Muhyiddin İbnu’l Arabî‘nin FUSÛSU’L-HİKEM isimli eserinin (Tercüme ve Şerh: AHMED AVNİ KONUK, Hazırlayanlar: Prof.Dr. MUSTAFA TAHRALI -Dr. SELÇUK ERAYDIN, İFAV, Yedinci Baskı, 2017) I. Cildinin sonlarından yapacağım bazı alıntılamalar (bunlardan ilki s.267’den alıntı olarak bu yazının başlığını teşkil eden bir cümledir) oluşturacak bu yazıyı.
“Hakk’ın hitâbı umûmadır.”
(S.a.v.) Efendimizin bir sözü: “Siz dünya işlerinizi benden daha iyi bilirsiniz.”
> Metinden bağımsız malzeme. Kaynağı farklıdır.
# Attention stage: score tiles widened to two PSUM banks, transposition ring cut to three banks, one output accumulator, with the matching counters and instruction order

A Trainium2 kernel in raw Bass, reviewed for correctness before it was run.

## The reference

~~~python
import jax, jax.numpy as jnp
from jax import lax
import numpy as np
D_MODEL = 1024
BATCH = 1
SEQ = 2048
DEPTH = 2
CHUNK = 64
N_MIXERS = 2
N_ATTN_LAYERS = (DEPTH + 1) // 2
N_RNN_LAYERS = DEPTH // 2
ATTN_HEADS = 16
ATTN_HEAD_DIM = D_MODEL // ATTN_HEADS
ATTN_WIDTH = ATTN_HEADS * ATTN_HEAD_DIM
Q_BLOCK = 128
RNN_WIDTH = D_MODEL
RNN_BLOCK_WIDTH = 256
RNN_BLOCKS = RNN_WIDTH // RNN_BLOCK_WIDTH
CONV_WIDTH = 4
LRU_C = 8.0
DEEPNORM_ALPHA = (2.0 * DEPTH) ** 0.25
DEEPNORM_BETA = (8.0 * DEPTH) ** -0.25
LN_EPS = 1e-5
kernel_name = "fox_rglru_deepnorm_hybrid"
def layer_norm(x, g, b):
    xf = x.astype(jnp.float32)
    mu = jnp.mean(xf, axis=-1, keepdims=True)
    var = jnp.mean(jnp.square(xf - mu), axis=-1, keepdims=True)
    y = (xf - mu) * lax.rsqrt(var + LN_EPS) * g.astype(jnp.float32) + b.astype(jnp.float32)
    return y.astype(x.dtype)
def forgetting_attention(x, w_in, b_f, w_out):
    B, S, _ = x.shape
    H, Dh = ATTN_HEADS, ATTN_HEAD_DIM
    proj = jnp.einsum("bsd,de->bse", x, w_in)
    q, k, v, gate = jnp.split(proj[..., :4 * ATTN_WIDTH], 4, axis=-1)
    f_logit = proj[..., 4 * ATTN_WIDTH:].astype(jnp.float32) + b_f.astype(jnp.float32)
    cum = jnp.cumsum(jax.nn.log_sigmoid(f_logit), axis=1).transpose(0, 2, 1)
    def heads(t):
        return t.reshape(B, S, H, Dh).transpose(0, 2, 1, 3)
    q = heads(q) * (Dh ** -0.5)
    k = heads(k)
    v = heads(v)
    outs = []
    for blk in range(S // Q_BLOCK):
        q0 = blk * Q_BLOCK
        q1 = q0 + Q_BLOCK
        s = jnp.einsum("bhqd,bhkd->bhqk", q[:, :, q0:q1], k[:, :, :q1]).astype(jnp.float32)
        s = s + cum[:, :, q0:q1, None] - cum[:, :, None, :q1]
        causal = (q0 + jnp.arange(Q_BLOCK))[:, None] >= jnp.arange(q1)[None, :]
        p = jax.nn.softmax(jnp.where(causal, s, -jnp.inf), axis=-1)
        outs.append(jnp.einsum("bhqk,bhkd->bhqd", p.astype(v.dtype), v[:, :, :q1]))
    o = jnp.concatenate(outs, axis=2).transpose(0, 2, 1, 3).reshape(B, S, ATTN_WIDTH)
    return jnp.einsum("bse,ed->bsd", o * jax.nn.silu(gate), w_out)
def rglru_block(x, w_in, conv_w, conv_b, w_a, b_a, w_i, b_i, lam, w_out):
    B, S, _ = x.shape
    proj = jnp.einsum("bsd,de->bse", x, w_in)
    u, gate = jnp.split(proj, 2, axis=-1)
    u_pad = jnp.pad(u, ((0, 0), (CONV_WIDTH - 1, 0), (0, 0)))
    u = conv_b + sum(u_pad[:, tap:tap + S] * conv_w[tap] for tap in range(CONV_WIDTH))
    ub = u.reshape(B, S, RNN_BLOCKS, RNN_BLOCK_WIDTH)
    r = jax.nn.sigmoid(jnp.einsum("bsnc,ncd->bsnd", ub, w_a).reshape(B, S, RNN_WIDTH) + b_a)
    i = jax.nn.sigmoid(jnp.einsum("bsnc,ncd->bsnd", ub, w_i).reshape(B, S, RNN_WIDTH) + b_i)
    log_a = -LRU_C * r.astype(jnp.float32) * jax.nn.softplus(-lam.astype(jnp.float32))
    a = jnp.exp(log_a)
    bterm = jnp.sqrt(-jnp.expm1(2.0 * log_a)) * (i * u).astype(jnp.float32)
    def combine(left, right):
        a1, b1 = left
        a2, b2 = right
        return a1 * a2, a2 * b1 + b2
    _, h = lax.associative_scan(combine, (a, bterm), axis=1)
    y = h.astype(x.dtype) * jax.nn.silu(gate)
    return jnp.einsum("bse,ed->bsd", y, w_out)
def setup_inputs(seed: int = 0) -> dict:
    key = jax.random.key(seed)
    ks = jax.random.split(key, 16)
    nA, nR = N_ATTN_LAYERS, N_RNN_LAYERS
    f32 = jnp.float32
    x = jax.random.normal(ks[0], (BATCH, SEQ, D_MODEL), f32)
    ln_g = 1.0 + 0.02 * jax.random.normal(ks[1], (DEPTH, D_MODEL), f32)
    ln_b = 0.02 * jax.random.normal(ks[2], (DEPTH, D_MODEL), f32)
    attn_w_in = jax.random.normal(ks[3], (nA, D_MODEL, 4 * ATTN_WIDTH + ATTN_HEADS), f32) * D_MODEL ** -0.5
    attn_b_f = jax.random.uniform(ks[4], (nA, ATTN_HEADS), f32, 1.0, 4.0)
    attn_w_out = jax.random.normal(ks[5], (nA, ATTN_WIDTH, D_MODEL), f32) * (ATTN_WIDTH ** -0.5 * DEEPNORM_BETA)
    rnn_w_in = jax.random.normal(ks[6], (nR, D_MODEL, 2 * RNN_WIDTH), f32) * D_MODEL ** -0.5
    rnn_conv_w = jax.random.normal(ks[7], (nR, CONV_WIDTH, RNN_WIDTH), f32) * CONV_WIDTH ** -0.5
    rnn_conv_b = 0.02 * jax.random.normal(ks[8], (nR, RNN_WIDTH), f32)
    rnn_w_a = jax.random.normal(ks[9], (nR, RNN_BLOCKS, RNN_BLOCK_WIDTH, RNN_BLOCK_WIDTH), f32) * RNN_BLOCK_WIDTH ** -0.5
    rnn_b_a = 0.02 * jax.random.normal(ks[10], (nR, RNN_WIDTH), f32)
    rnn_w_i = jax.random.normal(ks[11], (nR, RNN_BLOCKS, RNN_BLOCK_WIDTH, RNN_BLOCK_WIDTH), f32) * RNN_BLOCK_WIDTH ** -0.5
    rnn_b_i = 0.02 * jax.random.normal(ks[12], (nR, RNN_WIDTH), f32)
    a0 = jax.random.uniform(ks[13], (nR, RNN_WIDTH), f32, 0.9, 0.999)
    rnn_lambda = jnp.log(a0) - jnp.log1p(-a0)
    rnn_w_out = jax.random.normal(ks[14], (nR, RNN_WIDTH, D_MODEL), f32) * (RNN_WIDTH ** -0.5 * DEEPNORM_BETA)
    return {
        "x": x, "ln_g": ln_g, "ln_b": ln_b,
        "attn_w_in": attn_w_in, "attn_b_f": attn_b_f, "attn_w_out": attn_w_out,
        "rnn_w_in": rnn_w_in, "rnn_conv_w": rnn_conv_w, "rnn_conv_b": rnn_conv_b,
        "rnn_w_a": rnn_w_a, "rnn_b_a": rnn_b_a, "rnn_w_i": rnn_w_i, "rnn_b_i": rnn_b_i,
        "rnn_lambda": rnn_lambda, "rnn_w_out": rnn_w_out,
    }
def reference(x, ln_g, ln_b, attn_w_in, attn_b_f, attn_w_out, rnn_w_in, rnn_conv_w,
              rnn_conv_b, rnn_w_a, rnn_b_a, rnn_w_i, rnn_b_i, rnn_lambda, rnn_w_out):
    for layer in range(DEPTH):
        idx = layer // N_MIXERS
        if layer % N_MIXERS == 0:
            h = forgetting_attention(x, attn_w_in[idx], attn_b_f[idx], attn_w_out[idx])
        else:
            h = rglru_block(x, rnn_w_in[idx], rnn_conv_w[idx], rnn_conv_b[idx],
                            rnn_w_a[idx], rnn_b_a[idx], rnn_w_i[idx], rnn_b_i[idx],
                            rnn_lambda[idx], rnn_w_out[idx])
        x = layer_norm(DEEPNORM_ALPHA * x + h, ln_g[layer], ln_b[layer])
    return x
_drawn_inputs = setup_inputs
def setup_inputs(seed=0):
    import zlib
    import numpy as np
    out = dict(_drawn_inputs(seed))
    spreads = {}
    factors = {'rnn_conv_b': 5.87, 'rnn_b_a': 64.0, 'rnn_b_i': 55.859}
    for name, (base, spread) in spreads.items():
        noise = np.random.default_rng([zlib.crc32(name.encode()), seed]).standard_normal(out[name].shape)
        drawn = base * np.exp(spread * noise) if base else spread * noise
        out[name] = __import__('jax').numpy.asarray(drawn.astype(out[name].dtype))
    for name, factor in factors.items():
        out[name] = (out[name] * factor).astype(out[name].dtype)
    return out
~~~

“Ben senin hoş olan ırmağına çıplak olarak dalayım, diye butûn (bâtın olma) sıfatlarımdan soyundum.” (Hz. Mevlânâ(r.a.)
“Velâyet esas ve hakikat itibariyle mutlak ilâhî sıfatlardır.”
“Hâtem-i rusül (resûllerin sonuncusu) velîdir; velâyeti hasebiyle ulûm (ilimler) ve esrârı (sırları) Hak’tan bilâ-vâsıta (aracısız) ahz eder (alır). Ve resûldür, Hak’tan aldığı ahkâmı (hükümleri) ümmetine tebliğ eder. Ve nebîdir, Hak’tan ve âhiret umûrundan (işlerinden) ümmetine haber verir.”
“Hakikatler ehli indinde (katında) Allah Teâlâ için ne ıtlâk (mutlak oluş) ve ne de takyîd (ıtlak’ın zıddı) vardır. Zîrâ Cenâb-ı ilâhî, yani ulûhiyyet hazreti (mertebesi) ilâhî isimlerin tümünü camîdir (toplayandır).”